2)    Contrôle du patient, les contacts et l'environnement immédiat:

a)    Signaler à l'autorité locale chargée de la santé : L'OMS exige que les oreillons soit une maladie à déclaration obligatoire  dans tous les pays, classe 3.

b)    Isolement : isolement respiratoire pendant cinq jours à partir du début des parotites. L'exclusion de l'école ou du lieu de travail jusqu'à cinq jours après le début des oreillons si des contacts susceptibles (ceux qui ne sont pas vaccinés) sont présents.

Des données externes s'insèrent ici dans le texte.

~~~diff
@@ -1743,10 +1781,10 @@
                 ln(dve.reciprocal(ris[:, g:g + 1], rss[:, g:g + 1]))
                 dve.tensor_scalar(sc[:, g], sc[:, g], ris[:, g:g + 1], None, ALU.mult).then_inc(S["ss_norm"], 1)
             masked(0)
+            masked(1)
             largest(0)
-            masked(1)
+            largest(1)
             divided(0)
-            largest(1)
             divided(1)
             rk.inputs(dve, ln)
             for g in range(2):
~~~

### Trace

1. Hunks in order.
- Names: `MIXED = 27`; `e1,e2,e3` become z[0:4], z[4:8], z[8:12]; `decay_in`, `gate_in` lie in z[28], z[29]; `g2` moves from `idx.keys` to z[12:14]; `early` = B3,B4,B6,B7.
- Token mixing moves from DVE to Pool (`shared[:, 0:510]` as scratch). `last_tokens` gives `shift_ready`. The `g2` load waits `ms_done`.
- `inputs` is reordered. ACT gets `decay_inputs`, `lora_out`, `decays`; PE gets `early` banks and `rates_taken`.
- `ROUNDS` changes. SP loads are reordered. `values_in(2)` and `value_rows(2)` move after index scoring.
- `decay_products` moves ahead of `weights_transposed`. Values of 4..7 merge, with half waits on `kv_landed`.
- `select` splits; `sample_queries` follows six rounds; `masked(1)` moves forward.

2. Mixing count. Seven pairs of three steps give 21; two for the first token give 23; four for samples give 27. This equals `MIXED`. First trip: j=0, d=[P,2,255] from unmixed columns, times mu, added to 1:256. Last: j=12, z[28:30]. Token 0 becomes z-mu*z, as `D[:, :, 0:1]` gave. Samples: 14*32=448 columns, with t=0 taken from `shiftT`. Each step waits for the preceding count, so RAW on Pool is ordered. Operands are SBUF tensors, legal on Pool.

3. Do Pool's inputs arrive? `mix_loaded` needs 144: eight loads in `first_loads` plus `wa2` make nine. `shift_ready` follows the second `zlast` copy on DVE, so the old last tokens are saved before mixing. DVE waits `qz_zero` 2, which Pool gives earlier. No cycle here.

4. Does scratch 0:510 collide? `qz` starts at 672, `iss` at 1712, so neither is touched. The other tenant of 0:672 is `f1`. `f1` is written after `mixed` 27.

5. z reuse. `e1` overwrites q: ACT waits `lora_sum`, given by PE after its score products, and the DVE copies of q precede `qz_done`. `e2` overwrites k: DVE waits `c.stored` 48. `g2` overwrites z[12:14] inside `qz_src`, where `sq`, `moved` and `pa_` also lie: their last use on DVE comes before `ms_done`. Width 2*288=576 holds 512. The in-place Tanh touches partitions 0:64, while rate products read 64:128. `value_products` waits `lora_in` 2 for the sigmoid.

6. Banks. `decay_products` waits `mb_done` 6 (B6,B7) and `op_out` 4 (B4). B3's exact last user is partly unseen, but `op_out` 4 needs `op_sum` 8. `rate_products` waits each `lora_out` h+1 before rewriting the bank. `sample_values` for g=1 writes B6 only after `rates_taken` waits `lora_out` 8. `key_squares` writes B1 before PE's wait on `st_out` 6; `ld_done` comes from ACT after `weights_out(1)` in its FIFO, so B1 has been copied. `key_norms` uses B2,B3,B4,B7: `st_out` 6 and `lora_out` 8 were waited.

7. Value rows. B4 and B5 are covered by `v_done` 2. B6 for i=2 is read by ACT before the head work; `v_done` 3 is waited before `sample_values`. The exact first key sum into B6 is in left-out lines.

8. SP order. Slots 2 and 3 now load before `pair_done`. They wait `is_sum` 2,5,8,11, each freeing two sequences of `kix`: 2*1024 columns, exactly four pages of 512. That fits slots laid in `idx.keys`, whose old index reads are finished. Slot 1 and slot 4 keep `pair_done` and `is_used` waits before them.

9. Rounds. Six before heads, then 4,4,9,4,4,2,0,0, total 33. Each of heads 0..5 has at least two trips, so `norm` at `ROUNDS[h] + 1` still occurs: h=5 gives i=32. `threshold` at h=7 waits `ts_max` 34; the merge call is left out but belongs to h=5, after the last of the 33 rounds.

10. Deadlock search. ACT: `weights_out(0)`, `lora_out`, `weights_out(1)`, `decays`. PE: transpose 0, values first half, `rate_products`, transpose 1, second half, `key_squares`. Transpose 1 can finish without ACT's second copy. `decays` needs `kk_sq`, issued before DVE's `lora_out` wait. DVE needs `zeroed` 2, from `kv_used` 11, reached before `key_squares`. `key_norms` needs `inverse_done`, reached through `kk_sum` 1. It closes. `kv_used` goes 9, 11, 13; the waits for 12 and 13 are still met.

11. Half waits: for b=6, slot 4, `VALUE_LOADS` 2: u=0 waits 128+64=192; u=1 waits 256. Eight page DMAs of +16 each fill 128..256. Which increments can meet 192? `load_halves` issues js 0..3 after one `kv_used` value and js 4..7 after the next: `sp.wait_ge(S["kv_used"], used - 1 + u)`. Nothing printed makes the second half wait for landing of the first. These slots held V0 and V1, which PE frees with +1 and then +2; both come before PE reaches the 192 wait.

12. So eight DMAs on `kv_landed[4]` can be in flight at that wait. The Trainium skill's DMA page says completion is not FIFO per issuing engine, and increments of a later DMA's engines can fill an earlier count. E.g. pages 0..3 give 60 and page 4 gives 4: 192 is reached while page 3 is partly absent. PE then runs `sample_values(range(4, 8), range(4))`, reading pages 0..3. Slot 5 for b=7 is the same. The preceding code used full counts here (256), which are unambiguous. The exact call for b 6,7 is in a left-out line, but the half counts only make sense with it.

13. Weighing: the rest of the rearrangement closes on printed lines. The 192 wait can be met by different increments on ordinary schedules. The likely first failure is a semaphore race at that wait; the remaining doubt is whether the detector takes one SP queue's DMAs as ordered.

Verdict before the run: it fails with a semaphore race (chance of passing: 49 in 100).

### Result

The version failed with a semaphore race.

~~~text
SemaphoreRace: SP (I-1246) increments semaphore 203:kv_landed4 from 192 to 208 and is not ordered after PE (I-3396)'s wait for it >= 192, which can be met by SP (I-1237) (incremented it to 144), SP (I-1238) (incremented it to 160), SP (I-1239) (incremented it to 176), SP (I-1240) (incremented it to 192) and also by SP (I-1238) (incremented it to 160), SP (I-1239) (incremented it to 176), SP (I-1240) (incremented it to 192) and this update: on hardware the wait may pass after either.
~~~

c)    Désinfection simultanée : Des articles souillés par les sécrétions de la gorge et du nez.

d)    La quarantaine : Exclusion des personnes susceptibles de l'école ou du lieu de travail à partir du 12e jusqu'au 25e jour après l'exposition si d'autres personnes susceptibles sont présentes.

e)    La vaccination des contacts : la vaccination après l'exposition à la maladie n’empêche pas toujours l'infection. L’IG n'est pas efficace et n'est pas recommandée.

f)    Enquête sur les contacts et la source d’infection: la vaccination des sujets susceptibles.

g)    Traitement spécifique : Aucun.

3)    Mesures en cas d’épidémies:

Vacciner les personnes susceptibles, en particulier ceux qui sont à risque d'exposition. Un dépistage sérologique pour identifier les personnes susceptibles est inapplicable et inutile, car il n'y a pas de risque à vacciner les personnes qui sont déjà immunisées.

4)    Implication en cas de désastre:

Aucune.

5)    Mesures internationales:

Aucune.

Source : Heymann (éd. ). (2008).  Le contrôle des maladies transmissibles Manuel, 19e édition, Washington , DC : American Public Health Association.